Top of Study material

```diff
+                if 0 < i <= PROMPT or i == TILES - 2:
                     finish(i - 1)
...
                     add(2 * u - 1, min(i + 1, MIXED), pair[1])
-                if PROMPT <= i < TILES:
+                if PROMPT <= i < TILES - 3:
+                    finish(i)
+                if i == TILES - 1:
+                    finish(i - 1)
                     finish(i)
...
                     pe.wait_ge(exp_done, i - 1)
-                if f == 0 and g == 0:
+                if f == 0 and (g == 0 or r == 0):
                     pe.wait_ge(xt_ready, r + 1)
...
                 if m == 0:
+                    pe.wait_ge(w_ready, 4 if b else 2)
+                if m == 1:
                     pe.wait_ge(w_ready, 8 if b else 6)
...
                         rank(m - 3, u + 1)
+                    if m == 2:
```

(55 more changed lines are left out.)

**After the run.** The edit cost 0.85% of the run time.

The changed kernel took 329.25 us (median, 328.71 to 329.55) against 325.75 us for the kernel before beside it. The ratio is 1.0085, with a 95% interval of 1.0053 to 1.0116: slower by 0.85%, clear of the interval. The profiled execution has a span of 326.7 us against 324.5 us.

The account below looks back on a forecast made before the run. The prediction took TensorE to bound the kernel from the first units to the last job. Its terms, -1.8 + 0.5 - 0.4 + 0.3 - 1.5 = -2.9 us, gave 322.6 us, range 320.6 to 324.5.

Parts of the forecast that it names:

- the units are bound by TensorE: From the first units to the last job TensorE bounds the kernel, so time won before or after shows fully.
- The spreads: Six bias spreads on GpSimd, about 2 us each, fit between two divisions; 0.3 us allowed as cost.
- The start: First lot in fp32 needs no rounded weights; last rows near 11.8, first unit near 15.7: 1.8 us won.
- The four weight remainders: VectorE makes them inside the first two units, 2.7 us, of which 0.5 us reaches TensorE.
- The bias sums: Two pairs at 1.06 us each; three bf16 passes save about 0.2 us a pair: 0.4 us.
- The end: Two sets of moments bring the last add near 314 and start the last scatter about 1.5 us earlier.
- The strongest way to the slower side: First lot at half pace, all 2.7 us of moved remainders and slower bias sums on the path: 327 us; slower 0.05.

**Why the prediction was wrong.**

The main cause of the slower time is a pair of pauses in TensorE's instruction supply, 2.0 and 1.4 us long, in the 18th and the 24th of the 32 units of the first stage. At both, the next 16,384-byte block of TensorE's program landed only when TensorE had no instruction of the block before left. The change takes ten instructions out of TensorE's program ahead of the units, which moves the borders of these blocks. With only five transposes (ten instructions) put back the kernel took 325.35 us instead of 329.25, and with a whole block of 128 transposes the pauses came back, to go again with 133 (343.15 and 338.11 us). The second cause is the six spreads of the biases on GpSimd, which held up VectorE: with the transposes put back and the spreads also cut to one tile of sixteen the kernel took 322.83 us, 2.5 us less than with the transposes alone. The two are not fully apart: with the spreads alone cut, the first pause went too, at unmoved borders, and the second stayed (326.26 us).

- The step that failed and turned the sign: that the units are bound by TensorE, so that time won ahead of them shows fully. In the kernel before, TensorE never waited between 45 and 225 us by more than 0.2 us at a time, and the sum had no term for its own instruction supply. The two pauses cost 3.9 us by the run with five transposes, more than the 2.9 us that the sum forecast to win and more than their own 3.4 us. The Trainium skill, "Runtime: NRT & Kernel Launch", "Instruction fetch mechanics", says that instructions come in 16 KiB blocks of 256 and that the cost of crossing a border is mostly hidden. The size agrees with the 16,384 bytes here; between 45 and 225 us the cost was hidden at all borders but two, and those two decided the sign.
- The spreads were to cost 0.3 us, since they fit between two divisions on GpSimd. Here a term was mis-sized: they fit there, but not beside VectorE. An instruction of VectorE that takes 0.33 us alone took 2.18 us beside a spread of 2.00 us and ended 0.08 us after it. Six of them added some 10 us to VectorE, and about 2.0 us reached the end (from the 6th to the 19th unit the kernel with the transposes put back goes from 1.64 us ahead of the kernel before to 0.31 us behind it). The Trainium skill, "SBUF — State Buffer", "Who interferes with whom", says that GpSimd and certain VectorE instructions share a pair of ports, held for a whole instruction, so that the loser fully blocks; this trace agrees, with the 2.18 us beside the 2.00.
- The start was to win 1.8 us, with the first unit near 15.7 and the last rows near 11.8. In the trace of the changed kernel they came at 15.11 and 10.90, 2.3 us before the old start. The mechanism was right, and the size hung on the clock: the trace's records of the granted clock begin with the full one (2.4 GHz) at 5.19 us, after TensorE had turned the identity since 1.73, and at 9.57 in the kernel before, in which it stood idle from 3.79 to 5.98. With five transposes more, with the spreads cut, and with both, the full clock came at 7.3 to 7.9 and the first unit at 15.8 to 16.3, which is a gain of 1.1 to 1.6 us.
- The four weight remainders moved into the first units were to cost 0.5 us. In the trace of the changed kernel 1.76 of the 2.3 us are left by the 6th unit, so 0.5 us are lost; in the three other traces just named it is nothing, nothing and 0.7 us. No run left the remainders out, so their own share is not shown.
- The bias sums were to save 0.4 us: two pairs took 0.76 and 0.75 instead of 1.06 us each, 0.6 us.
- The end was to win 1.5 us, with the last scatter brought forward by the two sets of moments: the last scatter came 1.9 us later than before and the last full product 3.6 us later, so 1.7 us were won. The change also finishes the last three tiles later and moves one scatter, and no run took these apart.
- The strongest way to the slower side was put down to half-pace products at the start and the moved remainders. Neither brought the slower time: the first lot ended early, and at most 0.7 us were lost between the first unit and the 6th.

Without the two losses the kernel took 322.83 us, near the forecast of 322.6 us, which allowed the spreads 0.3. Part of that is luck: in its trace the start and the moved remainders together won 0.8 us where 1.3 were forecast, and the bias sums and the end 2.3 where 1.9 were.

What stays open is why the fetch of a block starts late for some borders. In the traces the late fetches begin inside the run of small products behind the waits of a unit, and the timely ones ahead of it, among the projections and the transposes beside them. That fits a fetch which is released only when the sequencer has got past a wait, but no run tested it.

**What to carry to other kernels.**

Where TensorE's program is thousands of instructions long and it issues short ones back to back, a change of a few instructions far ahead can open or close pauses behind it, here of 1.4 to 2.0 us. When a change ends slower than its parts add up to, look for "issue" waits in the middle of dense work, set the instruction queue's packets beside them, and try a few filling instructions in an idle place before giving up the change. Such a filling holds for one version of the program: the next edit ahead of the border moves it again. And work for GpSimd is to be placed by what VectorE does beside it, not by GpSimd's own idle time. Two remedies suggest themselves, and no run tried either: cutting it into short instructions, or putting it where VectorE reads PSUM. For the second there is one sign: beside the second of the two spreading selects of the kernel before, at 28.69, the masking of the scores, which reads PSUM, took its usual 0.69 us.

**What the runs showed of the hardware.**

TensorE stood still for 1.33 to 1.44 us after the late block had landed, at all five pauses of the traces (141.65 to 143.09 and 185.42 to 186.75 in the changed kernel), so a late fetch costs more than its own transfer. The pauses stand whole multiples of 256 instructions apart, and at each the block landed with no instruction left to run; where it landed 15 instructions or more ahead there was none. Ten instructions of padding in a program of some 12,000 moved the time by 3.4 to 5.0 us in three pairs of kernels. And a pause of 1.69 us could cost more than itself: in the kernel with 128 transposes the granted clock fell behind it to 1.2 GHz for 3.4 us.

Bottom of Study material

Directions for this task:
If a line in the records above holds the string "scatter", copy it.

Answer for this exercise:
- The end: Two sets of moments bring the last add near 314 and start the last scatter about 1.5 us earlier.
- The end was to win 1.5 us, with the last scatter brought forward by the two sets of moments: the last scatter came 1.9 us later than before and the last full product 3.6 us later, so 1.7 us were won. The change also finishes the last three tiles later and moves one scatter, and no run took these apart.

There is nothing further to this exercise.